Most businesses look for commercial loans to run their everyday operations smoothly. These loans are used to grow, expand, and build working capital. With the increasing demand for commercial loans, many banks outsource their mundane and repetitive tasks to commercial lending solutions providers. These experts have the knowledge, experience, and equipment to conduct varied tasks involved in commercial lending, including origination, underwriting, credit monitoring, lending operations, KYC and compliance services. However, one more essential service they offer is credit analysis.
In 2022, many businesses are struggling to revive after the Covid-19 induced lockdowns worldwide. Therefore, lending to such companies is a risky endeavor for corporate banks in the present scenario. That is why credit analysis is of utmost importance for commercial lending in 2022. Let’s see how.
What is Commercial Credit Analysis?
Commercial credit analysis aims at evaluating a company’s capability to meet its obligations. Its primary objective is to determine the level of risk in lending to a particular entity. For instance, the investors would want to analyze a company’s audited financial statements to determine risk in its bonds. Lenders also review potential borrowers’ financial statements to check their repayment capacity before lending. After evaluation, the commercial lender can obtain an applicant’s risk rating and take its lending decision.
How does Credit Analysis work?
When analyzing a company’s credit, banks, analysts and investors use cash flow analysis, trend analysis, and ratio analysis to determine its default risk. Apart from a review of the applicant’s credit history, credit analysis also verifies the collateral provided and management team. While reviewing loan applications, the analysis mainly emphasizes a company’s cash flows and measures its repayment capacity. The analysts predict a potential borrower’s probability to default on their commercial loans and the level of loss the lender may suffer as a consequence.
Credit analysis takes a lot of work, time, and effort that commercial lenders may not afford. Since they need to focus on their core business, they outsource credit analysis tasks to specialists offering commercial lending solutions to corporate, investment, commercial, and regional banks.

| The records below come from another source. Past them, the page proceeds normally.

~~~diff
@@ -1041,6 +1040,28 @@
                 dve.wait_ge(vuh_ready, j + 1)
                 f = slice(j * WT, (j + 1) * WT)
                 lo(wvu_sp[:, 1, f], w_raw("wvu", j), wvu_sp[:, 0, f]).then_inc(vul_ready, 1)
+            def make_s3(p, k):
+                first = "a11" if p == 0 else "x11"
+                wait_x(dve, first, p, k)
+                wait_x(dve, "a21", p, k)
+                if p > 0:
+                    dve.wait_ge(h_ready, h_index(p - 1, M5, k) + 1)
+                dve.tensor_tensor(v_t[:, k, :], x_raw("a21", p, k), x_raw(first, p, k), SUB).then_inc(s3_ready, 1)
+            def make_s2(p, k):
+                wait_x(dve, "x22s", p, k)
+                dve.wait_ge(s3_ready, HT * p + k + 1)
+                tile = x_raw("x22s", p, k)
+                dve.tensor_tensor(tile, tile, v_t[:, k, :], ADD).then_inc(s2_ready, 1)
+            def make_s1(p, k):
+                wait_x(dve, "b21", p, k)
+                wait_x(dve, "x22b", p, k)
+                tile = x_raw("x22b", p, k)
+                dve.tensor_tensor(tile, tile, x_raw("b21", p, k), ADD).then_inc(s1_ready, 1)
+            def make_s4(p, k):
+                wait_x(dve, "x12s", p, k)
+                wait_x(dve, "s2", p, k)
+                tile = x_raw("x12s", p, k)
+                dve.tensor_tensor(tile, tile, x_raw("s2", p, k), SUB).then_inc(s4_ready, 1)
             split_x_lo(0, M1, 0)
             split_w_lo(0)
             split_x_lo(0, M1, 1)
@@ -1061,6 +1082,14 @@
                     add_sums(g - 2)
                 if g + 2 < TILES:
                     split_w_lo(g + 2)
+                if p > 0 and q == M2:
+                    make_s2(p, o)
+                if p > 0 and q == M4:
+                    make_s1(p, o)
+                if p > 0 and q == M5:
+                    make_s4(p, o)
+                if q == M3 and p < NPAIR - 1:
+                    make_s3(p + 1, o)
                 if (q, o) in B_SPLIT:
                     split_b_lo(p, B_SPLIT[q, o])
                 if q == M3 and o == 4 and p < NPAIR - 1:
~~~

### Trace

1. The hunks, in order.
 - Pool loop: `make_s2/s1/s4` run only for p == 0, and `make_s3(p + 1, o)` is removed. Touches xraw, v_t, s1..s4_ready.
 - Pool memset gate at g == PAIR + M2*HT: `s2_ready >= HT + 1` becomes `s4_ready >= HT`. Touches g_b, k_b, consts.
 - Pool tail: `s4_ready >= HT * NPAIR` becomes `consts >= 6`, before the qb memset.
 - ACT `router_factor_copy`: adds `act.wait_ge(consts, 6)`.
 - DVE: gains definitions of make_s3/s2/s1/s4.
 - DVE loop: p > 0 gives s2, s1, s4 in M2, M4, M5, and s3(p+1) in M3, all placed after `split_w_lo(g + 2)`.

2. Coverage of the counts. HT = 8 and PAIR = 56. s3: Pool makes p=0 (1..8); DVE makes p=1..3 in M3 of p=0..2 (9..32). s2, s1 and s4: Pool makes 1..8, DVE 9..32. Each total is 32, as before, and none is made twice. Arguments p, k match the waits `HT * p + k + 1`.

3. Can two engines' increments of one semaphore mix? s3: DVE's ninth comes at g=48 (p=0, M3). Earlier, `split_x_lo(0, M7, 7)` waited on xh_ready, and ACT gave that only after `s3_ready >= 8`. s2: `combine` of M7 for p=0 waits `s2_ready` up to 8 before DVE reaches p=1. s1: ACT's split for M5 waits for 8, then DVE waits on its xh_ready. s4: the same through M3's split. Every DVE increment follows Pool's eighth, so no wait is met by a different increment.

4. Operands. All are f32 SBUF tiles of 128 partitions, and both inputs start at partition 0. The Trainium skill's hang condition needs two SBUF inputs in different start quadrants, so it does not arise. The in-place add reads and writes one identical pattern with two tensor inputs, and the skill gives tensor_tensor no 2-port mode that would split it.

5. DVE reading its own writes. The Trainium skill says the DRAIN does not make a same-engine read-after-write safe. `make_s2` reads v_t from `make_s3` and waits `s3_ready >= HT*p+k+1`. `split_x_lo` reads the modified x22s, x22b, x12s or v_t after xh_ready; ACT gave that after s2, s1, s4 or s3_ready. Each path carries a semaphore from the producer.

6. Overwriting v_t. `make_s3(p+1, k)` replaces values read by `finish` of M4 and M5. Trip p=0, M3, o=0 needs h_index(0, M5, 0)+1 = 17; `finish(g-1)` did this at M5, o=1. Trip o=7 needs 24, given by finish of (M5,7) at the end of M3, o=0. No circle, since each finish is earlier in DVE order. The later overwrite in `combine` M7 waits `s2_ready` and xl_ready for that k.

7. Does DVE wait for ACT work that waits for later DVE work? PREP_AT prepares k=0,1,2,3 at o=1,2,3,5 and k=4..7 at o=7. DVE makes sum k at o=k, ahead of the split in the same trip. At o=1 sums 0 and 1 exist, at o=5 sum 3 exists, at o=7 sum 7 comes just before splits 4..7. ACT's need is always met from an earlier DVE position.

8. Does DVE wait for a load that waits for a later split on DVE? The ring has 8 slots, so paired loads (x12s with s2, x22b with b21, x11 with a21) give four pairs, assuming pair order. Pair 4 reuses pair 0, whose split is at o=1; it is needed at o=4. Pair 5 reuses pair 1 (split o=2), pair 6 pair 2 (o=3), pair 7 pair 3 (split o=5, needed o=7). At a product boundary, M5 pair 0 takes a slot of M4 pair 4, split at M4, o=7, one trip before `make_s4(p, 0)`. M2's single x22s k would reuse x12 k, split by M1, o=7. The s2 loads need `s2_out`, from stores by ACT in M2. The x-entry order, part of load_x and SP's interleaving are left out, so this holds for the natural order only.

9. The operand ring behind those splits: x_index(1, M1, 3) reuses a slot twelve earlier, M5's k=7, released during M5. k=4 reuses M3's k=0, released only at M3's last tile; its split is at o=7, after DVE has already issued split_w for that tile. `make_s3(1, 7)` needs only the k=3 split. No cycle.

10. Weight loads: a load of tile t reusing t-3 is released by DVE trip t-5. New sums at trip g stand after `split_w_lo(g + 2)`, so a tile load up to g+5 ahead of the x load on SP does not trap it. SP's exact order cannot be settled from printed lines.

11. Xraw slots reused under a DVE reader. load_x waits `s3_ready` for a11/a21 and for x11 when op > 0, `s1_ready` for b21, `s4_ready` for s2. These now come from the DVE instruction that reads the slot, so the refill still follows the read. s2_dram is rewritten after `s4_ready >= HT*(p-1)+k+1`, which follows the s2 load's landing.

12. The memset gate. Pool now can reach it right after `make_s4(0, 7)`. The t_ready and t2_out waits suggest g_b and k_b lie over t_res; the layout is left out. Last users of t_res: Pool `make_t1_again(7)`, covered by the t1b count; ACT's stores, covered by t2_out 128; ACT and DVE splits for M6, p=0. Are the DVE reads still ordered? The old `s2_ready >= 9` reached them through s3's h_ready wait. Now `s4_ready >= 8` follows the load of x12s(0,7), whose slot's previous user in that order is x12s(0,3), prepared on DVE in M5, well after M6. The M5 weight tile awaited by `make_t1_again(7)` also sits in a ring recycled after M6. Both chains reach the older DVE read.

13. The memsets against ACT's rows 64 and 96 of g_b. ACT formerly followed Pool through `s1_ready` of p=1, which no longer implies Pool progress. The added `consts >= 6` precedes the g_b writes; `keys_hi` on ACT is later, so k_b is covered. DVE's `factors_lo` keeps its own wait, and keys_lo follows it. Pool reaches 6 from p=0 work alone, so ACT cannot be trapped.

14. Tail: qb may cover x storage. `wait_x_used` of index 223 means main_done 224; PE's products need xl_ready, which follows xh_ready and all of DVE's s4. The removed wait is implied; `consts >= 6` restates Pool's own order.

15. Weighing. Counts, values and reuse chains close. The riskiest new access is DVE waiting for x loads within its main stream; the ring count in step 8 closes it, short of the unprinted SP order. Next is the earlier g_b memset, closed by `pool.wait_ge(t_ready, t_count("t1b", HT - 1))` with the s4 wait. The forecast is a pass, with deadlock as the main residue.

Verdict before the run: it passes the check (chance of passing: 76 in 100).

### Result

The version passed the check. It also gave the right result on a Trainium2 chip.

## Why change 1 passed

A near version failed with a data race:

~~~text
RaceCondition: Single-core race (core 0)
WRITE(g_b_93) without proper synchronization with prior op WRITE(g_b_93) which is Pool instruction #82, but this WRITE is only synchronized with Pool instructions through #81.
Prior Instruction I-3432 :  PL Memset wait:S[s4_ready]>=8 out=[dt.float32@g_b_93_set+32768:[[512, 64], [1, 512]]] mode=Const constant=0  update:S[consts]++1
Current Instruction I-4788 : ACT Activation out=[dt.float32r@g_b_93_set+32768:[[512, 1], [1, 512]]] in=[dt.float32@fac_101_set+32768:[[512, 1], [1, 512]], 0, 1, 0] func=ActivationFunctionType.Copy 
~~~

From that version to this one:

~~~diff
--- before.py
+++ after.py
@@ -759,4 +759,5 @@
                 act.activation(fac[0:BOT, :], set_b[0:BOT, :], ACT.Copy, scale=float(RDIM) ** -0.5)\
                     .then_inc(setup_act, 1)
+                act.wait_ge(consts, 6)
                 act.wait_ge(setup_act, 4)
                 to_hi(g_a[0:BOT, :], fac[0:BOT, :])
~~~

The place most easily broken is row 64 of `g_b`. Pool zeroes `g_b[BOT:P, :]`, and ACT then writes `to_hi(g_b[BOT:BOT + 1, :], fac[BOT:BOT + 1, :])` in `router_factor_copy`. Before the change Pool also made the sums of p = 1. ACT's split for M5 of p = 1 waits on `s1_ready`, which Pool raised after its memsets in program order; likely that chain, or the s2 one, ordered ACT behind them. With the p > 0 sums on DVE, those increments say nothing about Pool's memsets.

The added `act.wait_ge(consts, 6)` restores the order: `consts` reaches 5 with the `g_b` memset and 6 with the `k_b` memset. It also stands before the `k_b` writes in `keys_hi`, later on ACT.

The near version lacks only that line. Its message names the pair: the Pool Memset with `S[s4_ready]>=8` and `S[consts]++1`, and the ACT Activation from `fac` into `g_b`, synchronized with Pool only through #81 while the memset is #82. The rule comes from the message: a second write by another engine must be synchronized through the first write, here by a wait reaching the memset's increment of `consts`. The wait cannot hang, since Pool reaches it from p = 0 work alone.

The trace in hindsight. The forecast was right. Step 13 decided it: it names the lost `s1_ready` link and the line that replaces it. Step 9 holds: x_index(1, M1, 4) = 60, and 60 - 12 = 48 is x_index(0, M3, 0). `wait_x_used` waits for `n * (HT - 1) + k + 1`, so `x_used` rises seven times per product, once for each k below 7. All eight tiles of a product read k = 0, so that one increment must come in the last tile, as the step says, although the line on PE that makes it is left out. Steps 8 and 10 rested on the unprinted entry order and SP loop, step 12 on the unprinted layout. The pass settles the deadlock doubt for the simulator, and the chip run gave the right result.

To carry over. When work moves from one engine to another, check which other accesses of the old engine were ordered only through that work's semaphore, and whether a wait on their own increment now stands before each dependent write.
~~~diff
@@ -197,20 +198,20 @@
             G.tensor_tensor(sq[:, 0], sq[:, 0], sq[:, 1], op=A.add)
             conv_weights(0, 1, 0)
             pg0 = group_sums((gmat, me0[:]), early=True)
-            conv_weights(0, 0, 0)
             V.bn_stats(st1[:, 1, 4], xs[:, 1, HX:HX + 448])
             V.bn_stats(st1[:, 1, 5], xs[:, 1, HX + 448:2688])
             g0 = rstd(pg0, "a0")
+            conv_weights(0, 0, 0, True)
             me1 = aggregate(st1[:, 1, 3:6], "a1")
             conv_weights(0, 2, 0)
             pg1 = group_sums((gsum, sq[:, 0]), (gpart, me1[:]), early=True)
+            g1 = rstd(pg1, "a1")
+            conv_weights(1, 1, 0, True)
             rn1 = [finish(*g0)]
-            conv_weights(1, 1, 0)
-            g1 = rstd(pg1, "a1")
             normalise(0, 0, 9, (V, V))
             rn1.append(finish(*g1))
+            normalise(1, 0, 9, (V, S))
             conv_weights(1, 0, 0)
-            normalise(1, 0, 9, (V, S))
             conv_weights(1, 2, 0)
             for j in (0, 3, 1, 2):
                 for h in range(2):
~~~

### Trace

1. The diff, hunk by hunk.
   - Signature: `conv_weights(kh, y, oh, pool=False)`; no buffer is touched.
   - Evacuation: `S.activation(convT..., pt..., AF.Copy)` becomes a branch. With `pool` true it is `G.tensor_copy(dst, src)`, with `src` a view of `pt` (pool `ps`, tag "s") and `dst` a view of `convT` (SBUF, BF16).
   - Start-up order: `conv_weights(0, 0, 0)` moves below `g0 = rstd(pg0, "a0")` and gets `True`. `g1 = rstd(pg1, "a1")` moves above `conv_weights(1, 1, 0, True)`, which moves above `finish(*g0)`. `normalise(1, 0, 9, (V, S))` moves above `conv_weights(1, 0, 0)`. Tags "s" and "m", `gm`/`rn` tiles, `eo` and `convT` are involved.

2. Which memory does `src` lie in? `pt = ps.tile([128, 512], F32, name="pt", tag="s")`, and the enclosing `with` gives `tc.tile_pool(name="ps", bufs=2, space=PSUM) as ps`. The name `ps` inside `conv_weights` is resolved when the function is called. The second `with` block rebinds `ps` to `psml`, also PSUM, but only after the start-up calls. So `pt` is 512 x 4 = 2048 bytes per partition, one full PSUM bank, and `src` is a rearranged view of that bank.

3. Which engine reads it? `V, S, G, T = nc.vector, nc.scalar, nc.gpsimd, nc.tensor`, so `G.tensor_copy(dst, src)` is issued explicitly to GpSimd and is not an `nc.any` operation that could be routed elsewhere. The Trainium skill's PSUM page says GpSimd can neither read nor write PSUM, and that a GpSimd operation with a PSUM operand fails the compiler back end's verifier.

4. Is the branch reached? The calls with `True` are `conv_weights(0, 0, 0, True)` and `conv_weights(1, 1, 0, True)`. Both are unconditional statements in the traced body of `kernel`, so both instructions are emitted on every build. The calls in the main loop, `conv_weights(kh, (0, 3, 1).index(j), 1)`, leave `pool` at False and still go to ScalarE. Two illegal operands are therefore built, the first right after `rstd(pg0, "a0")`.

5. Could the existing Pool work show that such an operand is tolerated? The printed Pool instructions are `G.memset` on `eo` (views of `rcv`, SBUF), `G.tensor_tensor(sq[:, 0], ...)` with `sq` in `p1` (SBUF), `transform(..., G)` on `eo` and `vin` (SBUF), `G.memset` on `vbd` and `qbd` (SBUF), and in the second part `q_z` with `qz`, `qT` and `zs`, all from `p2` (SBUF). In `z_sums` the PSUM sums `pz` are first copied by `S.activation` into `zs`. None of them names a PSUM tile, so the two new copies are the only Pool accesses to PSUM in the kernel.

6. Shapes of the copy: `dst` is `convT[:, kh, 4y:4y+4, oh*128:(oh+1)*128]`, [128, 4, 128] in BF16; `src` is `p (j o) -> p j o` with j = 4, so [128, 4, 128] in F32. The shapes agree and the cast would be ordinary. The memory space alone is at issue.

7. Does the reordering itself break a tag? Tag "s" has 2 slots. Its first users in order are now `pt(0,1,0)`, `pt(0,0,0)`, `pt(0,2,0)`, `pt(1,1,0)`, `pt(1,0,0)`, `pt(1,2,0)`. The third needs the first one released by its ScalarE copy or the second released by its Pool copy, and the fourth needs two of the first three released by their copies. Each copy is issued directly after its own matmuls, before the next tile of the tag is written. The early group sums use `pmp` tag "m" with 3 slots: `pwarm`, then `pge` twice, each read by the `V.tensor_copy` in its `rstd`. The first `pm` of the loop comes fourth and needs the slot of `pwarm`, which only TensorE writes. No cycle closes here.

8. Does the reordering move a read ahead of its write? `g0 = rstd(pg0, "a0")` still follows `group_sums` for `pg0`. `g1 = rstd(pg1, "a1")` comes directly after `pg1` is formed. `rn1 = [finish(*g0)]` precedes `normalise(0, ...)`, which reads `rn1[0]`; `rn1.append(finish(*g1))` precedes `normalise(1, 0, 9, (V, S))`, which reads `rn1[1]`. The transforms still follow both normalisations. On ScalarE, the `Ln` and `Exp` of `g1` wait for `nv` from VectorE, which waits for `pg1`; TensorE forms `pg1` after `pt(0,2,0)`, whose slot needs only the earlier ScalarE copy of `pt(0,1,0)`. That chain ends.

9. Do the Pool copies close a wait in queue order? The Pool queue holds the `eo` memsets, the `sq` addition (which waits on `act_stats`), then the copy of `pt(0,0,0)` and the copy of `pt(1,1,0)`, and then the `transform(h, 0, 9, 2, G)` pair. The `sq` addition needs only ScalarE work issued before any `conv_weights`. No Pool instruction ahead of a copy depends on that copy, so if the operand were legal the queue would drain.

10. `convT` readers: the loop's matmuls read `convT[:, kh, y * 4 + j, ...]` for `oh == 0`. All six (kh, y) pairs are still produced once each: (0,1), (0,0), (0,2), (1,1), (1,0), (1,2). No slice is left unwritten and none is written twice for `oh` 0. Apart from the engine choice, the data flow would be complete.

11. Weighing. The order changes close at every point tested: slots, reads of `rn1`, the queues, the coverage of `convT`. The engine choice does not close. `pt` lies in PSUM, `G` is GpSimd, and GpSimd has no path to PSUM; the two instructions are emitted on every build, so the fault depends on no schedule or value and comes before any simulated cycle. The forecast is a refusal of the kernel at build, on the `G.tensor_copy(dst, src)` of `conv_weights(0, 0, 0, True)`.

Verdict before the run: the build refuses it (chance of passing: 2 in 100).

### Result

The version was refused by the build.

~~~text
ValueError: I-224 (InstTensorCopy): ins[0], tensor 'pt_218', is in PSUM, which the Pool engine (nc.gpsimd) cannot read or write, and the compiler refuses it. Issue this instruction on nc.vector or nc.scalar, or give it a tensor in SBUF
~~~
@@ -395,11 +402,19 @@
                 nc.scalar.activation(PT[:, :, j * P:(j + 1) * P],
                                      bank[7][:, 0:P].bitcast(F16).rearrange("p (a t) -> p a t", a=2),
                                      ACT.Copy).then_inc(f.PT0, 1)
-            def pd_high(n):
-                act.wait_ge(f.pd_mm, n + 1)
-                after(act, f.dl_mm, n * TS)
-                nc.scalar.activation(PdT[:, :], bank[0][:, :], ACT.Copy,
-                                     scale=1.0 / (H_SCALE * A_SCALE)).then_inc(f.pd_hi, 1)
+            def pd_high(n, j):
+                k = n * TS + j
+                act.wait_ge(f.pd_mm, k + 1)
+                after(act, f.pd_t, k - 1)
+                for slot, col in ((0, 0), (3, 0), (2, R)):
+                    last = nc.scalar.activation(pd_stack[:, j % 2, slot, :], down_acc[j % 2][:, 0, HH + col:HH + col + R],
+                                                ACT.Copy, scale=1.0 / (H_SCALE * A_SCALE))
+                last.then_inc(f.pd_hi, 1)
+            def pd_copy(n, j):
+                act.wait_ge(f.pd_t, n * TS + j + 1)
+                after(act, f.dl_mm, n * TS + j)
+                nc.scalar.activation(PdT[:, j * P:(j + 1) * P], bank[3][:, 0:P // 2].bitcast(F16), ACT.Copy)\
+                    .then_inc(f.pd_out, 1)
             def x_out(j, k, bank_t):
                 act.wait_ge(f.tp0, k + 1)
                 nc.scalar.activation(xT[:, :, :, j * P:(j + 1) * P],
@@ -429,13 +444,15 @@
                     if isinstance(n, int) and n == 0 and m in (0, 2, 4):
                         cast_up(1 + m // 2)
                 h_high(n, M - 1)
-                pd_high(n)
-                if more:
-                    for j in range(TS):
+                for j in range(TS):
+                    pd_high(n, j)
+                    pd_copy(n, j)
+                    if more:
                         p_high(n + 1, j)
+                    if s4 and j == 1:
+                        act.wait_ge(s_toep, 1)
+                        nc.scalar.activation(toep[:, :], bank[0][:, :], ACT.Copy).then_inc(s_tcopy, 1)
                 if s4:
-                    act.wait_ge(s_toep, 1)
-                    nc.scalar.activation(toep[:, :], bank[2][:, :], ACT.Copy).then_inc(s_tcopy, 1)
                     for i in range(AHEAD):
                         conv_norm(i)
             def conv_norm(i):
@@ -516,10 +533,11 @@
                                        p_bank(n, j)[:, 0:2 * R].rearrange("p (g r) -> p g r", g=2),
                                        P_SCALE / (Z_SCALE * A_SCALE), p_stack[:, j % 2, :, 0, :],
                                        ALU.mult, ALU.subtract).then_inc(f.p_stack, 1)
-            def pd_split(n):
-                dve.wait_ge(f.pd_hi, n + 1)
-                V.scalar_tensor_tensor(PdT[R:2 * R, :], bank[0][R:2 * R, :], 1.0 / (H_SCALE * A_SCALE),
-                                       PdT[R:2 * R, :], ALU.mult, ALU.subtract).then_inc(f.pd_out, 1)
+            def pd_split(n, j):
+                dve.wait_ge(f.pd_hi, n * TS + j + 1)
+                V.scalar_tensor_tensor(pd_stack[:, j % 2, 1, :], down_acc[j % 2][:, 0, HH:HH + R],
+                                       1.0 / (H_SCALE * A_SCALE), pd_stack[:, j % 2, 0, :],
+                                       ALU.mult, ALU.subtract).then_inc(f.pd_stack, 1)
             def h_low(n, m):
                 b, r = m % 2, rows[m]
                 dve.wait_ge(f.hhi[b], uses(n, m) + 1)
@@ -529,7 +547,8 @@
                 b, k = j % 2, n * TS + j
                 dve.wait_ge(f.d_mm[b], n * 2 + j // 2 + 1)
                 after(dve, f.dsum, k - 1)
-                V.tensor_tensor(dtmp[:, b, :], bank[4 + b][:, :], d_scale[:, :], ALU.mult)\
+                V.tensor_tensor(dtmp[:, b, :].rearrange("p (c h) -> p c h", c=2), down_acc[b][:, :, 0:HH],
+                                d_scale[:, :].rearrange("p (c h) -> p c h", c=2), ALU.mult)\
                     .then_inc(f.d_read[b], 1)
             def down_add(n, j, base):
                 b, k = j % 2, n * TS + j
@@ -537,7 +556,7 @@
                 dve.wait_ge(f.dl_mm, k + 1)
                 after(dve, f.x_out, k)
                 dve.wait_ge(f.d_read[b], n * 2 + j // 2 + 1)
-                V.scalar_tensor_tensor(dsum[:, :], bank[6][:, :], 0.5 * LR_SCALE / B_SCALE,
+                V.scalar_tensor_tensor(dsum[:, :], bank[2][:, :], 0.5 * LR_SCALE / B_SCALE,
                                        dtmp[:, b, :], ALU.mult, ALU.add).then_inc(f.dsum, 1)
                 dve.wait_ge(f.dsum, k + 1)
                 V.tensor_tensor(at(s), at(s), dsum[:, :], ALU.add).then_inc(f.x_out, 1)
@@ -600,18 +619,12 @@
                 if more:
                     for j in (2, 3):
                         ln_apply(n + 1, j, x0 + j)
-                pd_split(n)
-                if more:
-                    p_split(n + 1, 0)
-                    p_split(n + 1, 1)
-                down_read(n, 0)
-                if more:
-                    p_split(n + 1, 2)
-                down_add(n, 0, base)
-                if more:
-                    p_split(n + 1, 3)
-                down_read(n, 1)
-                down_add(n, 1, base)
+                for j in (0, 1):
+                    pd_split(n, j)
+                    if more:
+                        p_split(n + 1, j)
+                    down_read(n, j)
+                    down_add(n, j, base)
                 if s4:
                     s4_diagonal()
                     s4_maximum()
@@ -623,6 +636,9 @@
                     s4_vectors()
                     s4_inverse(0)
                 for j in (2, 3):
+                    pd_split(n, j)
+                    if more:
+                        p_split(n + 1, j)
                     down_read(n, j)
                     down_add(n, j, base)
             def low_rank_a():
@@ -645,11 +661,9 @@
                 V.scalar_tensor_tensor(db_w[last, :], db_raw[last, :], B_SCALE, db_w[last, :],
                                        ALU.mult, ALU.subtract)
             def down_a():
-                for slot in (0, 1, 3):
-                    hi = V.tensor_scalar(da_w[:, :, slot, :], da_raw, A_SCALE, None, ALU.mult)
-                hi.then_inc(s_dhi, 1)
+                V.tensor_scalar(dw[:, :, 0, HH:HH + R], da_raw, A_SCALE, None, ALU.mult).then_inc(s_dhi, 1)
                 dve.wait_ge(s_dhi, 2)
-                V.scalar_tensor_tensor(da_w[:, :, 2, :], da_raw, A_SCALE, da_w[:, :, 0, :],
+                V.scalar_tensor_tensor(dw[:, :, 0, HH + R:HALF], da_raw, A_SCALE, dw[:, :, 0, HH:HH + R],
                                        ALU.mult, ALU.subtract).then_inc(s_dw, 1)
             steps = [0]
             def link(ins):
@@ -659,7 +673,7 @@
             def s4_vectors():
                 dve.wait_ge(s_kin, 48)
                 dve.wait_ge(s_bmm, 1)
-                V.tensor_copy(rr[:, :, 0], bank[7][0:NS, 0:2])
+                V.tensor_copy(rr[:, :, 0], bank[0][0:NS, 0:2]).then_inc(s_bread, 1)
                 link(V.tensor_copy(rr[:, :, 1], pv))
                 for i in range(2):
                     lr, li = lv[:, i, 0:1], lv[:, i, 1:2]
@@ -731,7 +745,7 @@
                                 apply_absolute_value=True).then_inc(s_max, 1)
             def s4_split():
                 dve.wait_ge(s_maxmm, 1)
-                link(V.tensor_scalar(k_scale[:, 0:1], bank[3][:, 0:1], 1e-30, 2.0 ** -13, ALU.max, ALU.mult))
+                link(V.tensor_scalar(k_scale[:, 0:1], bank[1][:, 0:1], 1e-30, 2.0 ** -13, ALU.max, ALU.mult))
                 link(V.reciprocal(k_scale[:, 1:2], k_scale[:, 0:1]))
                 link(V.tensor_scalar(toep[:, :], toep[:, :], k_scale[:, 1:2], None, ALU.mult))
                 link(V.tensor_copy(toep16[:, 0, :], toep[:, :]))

Major Components of Commercial Credit Analysis
These are a few components that guide a credit analyst assess a borrower’s creditworthiness:
- Background: Analyzing an applicant’s background is crucial for commercial lenders. It involves looking at the borrower’s repayment history, industry knowledge, and experience. Analysts check the borrower’s background by looking at their reputation, credentials, credit length and history, and people’s interactions. They check their credit report to look at their past credit behavior and repayment habits. That is why many commercial lenders have a minimum credit score requirement for loan applicants.
- Repayment Capacity: The analysis involves looking at the company’s cash flows to evaluate its loan repayment capacity. The business should generate enough cash flow to repay the principal and interest amount on time. Analysts measure borrowers’ repayment capacity by checking their repayment history, current cash flows, and credit rating.
- Capital: Capital is the amount a company has invested in business or can invest when required. Lenders prefer borrowers who invest their own funds into the business, which proves their commitment. Borrowers with a significant capital contribution have a lower risk of default.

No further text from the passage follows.